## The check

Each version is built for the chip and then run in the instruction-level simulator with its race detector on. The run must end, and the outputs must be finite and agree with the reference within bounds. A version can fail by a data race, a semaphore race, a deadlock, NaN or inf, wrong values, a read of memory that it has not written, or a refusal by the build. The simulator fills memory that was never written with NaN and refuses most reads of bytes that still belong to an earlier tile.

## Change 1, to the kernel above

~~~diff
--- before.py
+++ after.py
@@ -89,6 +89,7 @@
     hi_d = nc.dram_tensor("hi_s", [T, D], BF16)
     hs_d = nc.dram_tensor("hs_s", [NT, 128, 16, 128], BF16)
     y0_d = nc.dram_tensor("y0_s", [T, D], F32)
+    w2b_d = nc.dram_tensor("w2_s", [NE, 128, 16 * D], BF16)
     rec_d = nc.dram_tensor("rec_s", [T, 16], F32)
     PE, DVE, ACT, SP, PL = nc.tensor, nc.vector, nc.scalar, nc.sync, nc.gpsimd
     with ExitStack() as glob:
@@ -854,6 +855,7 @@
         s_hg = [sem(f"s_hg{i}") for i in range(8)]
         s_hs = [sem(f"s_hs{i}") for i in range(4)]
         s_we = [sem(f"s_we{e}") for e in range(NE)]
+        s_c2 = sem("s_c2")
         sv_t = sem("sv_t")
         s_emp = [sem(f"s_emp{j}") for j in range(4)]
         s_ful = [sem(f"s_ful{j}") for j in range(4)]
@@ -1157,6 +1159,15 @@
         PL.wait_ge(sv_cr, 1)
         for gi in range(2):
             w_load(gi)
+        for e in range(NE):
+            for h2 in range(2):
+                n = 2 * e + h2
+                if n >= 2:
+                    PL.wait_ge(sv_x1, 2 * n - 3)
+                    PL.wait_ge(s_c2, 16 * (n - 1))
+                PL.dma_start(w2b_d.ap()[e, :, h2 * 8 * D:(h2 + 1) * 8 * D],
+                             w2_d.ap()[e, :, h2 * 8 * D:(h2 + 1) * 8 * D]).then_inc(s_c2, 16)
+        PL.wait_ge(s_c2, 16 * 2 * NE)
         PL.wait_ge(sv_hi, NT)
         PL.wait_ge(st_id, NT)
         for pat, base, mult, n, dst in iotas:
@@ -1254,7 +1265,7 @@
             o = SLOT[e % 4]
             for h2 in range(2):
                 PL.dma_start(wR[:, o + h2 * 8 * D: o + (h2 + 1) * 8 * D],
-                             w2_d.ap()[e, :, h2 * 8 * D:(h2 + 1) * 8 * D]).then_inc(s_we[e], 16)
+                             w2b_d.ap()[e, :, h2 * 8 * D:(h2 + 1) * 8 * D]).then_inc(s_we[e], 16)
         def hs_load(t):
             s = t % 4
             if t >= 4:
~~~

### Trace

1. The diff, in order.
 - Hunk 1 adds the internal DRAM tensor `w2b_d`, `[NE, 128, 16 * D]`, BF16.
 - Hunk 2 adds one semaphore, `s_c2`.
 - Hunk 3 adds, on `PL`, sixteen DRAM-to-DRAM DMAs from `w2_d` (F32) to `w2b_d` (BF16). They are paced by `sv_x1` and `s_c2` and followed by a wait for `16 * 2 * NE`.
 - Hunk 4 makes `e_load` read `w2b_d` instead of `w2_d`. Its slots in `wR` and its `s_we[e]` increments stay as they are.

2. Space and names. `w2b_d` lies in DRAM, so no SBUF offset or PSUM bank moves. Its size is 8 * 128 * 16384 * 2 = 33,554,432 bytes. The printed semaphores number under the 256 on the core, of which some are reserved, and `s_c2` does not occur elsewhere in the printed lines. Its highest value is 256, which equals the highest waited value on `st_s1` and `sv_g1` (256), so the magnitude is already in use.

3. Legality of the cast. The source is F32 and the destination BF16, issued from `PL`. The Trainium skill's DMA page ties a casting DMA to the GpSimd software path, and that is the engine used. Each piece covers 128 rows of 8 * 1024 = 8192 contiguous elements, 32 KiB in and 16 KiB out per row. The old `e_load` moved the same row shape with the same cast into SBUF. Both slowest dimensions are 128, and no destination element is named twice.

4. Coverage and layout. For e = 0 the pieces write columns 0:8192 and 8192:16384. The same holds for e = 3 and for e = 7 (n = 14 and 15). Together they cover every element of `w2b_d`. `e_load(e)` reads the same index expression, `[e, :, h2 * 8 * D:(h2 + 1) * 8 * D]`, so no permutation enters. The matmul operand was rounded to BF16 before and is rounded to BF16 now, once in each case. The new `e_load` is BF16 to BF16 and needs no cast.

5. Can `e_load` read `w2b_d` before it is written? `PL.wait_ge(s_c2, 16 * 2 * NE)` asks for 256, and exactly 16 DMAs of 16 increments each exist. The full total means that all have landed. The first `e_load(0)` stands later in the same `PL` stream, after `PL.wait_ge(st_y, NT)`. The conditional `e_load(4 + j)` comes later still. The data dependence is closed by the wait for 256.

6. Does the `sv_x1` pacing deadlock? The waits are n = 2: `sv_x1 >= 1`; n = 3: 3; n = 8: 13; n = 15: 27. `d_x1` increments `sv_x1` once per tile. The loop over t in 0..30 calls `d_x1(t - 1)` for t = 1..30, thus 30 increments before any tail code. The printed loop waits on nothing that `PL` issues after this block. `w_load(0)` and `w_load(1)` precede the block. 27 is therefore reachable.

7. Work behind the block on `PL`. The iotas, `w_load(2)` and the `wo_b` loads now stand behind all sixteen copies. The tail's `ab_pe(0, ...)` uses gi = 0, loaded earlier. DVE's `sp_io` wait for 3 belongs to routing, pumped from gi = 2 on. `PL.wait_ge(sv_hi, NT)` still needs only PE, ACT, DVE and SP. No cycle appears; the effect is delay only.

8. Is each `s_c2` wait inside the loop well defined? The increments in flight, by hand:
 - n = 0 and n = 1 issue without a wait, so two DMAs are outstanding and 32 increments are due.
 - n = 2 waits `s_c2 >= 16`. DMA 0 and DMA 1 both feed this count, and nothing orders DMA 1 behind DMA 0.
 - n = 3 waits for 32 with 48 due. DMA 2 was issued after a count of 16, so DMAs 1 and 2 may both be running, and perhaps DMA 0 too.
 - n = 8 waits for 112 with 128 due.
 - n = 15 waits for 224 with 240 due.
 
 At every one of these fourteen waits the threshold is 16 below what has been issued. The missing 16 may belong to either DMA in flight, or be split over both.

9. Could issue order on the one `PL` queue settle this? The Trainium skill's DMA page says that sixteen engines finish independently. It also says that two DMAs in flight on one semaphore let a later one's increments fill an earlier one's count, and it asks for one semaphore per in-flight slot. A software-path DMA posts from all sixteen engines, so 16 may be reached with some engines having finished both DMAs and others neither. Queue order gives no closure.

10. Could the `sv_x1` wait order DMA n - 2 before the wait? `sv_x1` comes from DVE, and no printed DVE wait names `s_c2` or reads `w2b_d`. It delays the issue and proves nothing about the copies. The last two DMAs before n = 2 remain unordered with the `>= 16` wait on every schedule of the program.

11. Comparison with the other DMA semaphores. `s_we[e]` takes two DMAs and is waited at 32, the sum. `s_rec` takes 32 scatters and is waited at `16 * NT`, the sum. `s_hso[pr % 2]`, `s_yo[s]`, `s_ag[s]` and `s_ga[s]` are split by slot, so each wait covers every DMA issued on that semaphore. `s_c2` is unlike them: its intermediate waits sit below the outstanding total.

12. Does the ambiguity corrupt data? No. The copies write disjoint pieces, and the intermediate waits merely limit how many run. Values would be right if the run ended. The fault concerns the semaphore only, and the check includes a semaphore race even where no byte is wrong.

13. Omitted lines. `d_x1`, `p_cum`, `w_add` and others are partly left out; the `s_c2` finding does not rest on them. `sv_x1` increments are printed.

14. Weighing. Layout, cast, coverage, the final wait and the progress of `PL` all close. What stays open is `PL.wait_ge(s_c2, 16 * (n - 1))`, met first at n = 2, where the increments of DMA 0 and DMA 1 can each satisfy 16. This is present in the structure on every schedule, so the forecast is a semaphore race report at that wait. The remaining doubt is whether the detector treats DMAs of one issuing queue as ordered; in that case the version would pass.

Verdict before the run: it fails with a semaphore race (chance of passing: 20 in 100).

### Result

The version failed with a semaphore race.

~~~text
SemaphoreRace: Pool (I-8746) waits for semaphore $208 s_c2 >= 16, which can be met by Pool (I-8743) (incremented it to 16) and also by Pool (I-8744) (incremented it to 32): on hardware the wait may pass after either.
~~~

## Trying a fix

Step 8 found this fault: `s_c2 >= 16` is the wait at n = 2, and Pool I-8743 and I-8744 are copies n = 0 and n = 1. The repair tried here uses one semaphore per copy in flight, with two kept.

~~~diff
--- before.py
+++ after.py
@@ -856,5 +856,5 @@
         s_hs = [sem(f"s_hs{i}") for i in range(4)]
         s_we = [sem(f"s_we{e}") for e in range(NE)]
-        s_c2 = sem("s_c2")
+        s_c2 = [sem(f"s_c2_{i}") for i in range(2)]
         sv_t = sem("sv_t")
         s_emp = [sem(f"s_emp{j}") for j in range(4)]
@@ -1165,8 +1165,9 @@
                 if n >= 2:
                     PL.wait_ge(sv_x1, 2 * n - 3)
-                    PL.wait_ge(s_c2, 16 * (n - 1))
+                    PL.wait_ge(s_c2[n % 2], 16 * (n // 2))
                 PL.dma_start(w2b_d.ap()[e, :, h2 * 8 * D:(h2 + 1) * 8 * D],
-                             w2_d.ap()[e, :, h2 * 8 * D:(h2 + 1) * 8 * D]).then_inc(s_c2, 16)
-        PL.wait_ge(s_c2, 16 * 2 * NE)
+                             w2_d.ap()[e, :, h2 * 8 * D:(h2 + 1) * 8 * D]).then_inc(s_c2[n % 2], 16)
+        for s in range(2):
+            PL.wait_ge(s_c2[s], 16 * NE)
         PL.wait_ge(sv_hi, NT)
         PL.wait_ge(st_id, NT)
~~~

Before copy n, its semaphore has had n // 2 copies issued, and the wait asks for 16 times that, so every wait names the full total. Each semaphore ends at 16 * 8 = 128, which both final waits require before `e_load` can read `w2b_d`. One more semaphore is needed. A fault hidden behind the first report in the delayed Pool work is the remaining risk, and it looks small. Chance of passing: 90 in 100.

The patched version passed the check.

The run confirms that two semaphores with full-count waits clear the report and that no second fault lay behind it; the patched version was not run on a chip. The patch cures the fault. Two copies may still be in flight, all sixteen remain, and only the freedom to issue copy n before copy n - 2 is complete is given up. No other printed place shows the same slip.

◆ ◆ ◆ ◆ ◆

Your task is to copy each line of the entries that includes the word "adds".

 - Hunk 1 adds the internal DRAM tensor `w2b_d`, `[NE, 128, 16 * D]`, BF16.
 - Hunk 2 adds one semaphore, `s_c2`.
 - Hunk 3 adds, on `PL`, sixteen DRAM-to-DRAM DMAs from `w2_d` (F32) to `w2b_d` (BF16). They are paced by `sv_x1` and `s_c2` and followed by a wait for `16 * 2 * NE`.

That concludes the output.